What to do: Go through the data and copy each line where the word "every" shows up.

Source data
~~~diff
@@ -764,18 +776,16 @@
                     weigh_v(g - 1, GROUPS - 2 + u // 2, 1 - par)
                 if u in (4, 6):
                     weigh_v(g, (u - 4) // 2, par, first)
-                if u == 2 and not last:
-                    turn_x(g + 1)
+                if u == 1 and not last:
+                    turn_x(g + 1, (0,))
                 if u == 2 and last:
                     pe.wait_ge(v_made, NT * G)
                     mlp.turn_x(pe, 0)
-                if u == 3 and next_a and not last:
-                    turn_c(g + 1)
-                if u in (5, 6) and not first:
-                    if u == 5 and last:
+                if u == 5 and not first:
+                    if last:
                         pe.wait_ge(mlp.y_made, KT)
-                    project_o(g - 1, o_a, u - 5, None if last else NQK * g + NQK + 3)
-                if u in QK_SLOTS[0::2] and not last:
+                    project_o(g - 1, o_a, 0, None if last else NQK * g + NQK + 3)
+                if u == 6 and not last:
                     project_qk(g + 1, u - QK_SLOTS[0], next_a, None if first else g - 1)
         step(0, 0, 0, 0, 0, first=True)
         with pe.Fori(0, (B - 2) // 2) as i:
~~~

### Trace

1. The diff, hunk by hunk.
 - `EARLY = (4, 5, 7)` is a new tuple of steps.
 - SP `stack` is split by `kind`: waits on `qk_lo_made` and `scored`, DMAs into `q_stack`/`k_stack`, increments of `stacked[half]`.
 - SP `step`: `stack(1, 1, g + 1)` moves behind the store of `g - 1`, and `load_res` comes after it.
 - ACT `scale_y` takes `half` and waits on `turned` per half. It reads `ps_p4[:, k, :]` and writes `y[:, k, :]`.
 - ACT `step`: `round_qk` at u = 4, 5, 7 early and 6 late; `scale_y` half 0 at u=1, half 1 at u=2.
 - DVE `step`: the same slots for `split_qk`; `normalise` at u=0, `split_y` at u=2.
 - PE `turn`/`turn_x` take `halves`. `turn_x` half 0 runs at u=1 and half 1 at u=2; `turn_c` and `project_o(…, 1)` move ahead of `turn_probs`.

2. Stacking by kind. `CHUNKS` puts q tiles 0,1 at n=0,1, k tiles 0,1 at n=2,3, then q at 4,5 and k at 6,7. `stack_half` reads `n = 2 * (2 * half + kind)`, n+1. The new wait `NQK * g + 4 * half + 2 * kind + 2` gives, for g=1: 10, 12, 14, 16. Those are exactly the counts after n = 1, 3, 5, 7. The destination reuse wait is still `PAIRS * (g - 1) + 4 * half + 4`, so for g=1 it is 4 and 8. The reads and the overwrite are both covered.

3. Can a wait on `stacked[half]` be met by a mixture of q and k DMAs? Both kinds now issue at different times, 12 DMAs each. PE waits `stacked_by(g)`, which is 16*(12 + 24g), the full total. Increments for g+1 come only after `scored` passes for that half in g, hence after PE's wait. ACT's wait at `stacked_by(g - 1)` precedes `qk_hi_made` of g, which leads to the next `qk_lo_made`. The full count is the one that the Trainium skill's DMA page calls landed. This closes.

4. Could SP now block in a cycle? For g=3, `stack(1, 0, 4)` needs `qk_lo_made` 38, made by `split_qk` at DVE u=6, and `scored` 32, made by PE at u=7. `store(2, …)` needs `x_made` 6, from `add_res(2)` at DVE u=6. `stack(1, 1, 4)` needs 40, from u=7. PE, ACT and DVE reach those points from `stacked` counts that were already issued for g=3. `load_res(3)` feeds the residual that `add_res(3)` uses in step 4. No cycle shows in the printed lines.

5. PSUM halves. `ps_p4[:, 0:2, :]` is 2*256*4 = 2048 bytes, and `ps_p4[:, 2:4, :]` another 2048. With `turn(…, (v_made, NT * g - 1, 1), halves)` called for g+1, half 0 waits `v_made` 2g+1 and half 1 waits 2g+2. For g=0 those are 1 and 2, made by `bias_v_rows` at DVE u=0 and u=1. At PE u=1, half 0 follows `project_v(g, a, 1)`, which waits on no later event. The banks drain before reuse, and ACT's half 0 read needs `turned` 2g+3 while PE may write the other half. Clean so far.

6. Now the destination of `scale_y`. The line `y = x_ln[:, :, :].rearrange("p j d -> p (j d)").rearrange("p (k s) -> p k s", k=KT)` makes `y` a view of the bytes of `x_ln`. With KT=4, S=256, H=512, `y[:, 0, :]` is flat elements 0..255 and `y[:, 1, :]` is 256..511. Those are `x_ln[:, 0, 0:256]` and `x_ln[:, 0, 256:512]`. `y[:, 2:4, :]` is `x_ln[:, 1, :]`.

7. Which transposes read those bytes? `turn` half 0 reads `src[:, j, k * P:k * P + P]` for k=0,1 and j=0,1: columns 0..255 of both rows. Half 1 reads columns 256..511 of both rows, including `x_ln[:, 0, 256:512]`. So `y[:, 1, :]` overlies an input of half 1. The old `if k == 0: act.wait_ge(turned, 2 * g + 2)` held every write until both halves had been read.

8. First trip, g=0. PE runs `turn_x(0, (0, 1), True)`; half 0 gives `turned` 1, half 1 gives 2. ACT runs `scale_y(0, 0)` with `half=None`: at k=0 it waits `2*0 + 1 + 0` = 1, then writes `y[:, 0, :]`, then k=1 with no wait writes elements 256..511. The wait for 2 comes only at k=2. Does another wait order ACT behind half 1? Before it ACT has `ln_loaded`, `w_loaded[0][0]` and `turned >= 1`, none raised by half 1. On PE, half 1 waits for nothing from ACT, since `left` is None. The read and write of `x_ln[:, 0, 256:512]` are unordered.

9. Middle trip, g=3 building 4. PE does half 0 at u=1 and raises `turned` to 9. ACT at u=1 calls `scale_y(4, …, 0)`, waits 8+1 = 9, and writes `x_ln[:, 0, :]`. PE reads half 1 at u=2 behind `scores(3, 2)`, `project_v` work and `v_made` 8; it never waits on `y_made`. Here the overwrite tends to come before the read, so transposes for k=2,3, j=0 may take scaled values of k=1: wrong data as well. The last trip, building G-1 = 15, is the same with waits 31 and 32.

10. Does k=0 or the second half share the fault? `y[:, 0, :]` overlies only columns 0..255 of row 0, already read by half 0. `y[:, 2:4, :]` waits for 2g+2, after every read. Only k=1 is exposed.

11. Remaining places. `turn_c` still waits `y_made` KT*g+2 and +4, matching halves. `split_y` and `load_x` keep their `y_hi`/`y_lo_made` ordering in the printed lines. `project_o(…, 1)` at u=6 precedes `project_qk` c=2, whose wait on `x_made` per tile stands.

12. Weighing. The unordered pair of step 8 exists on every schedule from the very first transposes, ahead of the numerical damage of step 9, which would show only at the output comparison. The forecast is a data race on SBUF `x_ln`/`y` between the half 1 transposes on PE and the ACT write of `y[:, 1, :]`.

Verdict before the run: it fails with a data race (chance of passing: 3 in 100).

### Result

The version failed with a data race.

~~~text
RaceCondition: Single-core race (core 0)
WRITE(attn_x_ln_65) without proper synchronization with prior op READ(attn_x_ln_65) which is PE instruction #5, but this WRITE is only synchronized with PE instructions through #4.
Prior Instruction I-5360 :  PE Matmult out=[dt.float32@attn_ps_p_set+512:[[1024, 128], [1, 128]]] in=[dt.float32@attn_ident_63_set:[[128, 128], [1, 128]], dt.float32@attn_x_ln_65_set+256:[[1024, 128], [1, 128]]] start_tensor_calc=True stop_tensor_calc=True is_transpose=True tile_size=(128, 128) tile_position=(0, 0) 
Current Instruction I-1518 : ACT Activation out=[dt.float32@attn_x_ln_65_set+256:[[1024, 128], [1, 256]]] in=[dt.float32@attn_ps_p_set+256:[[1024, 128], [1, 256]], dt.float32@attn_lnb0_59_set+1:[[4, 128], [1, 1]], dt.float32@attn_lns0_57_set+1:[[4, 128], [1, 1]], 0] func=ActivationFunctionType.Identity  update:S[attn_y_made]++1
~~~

Output of the task:
7. Which transposes read those bytes? `turn` half 0 reads `src[:, j, k * P:k * P + P]` for k=0,1 and j=0,1: columns 0..255 of both rows. Half 1 reads columns 256..511 of both rows, including `x_ln[:, 0, 256:512]`. So `y[:, 1, :]` overlies an input of half 1. The old `if k == 0: act.wait_ge(turned, 2 * g + 2)` held every write until both halves had been read.
10. Does k=0 or the second half share the fault? `y[:, 0, :]` overlies only columns 0..255 of row 0, already read by half 0. `y[:, 2:4, :]` waits for 2g+2, after every read. Only k=1 is exposed.
12. Weighing. The unordered pair of step 8 exists on every schedule from the very first transposes, ahead of the numerical damage of step 9, which would show only at the output comparison. The forecast is a data race on SBUF `x_ln`/`y` between the half 1 transposes on PE and the ACT write of `y[:, 1, :]`.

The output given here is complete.